Se trata de un lago. Un extenso lago de agua cristalina y pura que lo rodea el césped más verde y lindo que he visto en toda mi vida. El suave canto de los pájaros llega a mis oídos y sonrío por ello.

Evan en algún momento ha llegado a plantarse detrás de mí; asoma su rostro por encima de mi hombro.

—¿Te gusta?

—Me encanta.

Me doy la vuelta y me sorprendo visiblemente al verlo cargar con una cesta de... ¿picnic? Mi corazón da un brinco y mi vista asciende. Descubro que sus mejillas se le han ruborizado un poco; es un lindo contraste con su pelo rojo. No puedo evitar que una sonrisa curve mis labios.
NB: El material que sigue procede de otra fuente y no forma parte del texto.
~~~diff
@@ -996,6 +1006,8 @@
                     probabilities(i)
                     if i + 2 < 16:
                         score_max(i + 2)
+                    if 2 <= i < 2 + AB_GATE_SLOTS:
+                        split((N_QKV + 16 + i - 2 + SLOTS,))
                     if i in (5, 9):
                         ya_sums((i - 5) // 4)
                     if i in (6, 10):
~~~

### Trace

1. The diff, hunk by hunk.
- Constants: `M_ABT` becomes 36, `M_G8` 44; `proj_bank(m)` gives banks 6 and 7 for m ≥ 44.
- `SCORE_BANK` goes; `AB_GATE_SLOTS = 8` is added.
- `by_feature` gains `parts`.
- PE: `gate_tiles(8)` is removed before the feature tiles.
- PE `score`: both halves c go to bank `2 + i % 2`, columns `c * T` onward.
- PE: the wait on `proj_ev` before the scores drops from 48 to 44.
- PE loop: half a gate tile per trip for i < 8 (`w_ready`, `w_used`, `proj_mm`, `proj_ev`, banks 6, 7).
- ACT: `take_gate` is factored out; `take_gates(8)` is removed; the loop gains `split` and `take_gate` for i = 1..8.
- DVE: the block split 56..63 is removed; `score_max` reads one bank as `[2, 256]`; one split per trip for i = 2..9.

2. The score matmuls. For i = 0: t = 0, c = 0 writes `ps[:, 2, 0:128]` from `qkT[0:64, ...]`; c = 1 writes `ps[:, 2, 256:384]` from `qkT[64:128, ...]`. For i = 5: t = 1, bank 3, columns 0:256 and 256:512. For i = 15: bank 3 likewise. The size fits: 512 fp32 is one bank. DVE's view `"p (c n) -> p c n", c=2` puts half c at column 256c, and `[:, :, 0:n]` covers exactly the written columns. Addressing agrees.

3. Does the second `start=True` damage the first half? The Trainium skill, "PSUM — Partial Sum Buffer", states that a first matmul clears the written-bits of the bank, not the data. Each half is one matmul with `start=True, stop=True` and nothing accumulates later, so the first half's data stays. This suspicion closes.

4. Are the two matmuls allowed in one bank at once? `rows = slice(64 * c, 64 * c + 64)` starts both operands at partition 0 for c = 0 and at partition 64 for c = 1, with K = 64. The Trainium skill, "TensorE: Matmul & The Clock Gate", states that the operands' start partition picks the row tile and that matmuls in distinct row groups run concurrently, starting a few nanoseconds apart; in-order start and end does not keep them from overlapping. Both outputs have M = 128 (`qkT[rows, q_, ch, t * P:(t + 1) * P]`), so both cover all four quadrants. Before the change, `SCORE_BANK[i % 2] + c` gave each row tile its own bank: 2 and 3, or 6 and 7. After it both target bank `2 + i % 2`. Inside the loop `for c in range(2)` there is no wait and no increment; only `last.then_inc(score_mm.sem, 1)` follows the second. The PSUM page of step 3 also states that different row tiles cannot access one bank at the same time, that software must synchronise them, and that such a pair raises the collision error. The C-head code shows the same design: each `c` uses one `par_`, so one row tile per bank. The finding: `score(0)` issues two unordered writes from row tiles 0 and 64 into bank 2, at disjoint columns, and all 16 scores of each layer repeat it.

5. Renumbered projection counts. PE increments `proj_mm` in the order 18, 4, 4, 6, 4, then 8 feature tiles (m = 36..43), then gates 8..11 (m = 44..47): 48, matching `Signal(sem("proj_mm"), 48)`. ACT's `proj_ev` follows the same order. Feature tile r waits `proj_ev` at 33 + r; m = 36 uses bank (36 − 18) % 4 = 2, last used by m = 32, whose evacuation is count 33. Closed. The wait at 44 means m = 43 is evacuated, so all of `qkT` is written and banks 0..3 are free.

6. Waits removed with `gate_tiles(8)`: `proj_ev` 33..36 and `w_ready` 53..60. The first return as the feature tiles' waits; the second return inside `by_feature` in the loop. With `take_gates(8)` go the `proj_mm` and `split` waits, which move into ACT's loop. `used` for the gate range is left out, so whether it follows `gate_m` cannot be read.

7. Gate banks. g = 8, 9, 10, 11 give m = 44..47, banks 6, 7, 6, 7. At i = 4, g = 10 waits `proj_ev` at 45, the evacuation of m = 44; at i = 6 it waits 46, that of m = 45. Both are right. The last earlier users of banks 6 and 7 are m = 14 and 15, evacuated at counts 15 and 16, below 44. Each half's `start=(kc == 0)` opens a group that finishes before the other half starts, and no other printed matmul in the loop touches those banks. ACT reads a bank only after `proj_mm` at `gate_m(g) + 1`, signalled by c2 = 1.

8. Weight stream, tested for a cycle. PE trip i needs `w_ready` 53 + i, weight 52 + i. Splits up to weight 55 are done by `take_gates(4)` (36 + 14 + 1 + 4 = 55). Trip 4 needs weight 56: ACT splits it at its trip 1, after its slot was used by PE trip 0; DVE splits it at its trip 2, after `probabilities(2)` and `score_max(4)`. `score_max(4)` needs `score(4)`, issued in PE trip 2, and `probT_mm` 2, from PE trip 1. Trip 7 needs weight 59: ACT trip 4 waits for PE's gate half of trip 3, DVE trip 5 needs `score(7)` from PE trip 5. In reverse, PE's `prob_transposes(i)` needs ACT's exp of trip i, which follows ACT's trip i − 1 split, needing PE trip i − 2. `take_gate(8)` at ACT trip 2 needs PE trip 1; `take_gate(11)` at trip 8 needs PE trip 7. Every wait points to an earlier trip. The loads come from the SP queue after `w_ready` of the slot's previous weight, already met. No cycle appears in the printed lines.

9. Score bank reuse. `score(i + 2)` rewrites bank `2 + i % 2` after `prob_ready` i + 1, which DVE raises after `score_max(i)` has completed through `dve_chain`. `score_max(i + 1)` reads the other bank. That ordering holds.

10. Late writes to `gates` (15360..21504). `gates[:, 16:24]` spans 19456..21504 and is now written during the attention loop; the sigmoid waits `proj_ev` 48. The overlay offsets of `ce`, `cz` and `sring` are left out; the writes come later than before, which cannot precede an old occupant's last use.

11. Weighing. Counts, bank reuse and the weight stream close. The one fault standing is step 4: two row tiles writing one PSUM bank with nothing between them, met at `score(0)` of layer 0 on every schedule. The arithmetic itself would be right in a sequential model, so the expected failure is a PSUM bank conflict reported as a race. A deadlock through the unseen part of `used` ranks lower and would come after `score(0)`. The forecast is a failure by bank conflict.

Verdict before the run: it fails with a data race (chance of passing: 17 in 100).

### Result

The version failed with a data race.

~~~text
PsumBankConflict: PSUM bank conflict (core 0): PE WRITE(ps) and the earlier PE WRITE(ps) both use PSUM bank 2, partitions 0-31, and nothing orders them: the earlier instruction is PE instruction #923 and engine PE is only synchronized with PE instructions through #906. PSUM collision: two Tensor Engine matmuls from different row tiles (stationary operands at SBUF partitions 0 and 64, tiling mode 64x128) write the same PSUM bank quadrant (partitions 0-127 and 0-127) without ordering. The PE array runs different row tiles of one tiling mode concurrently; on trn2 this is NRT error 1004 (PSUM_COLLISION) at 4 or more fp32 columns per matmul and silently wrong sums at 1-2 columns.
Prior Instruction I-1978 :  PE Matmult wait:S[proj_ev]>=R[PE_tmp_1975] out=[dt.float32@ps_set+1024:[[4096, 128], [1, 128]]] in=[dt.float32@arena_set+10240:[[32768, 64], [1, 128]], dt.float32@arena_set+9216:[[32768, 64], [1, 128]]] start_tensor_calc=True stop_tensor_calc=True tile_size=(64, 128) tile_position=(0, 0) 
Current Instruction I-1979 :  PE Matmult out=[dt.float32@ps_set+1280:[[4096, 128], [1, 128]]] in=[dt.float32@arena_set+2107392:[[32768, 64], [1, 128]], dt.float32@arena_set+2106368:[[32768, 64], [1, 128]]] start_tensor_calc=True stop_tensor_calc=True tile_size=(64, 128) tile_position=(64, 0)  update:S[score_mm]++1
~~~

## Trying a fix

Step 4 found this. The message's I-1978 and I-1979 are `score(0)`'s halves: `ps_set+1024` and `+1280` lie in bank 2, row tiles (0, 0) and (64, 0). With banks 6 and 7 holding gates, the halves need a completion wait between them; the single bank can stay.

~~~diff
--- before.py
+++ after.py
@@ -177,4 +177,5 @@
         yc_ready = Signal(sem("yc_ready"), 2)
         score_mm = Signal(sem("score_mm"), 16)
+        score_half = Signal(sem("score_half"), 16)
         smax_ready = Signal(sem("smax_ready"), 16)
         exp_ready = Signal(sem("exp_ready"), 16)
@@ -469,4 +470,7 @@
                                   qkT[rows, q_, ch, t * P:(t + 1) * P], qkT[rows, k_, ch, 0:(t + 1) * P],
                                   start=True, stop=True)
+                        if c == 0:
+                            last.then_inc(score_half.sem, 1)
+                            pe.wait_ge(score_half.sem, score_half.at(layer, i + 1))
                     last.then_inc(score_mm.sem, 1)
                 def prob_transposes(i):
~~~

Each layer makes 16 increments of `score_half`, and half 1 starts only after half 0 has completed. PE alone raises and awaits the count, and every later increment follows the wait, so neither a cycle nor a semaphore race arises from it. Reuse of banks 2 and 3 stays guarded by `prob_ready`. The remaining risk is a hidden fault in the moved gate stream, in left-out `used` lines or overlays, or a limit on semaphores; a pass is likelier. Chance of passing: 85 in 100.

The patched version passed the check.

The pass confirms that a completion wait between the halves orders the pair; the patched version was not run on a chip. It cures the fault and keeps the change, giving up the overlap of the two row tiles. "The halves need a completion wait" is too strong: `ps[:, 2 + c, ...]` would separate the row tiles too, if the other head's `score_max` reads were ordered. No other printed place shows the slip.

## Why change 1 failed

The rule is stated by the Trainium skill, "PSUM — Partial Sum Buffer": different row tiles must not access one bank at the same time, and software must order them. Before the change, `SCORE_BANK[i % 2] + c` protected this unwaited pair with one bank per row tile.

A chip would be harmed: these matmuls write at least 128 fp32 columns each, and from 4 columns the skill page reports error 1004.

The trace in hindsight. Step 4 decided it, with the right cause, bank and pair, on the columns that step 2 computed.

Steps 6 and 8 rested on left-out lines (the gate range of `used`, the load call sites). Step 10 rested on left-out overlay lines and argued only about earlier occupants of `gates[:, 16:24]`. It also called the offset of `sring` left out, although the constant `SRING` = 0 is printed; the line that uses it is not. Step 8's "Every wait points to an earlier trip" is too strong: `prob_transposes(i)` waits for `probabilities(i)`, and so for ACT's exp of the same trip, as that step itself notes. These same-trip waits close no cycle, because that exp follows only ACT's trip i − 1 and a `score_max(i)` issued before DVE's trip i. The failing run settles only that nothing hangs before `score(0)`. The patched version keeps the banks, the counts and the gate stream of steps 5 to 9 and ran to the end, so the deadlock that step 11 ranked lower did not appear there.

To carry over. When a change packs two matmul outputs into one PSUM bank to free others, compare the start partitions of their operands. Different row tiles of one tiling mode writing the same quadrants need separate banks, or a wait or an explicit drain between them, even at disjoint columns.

—¿Desde hace cuánto tienes planeado esto? —pregunto, con más curiosidad de la que me gustaría.

—Pues...

Mi estómago se aprieta con fuerza, él parece no notarlo y se aparta un poco del auto, para empezar a armar todo. Me acerco cuando ya he calmado a mi pobre corazón de morir de un infarto. Esto es demasiado.

Me siento en la sabana que ha extendido sobre el césped. Y me dedico a observarlo; a detallar cada aspecto de su rostros. Él ni se entera, está muy concentrado tratando de abrir un envase de algo.

Tiene la lengua afuera y un rayo de sol le refleja el rostro, haciendo que sus pecas resalten más de lo normal. Su nariz está arrugada y todo el pelo rojizo le cae sobre la frente. Sin darme cuenta, he levantado la mano y la he acercado a su cabello. El toque es suave, sumamente delicado, pero es suficiente para que él se percate y levante la mirada. Le echo el pelo hacia atrás, apartándolo de su campo de visión, luego, sonrío y mis ojos recorren todo su rostro. Me quedo en sus manos, que parecen estar a punto de desbordarse por todo lo que trae encima.

—¿Son acuarelas?

Parece despertar de su ensoñación sacudiendo la cabeza. Baja la vista hasta sus propias manos y asiente despacio, luciendo algo confundido todavía.

La ilusión se adueña de mi cuerpo en un instante, pero me desinflo como globo al recordar que no tengo cualidades artísticas.

—No sé pintar.

—Yo tampoco —menciona, encogiéndose de hombros—. Por eso será divertido.

Sin preguntar, pone las acuarelas delante de mí y me pasa un pincel junto a un par de acuarelas. Lo sigo con la mirada cuando él embarra el suyo de acuarela azul y hace un trazo sin pensárselo.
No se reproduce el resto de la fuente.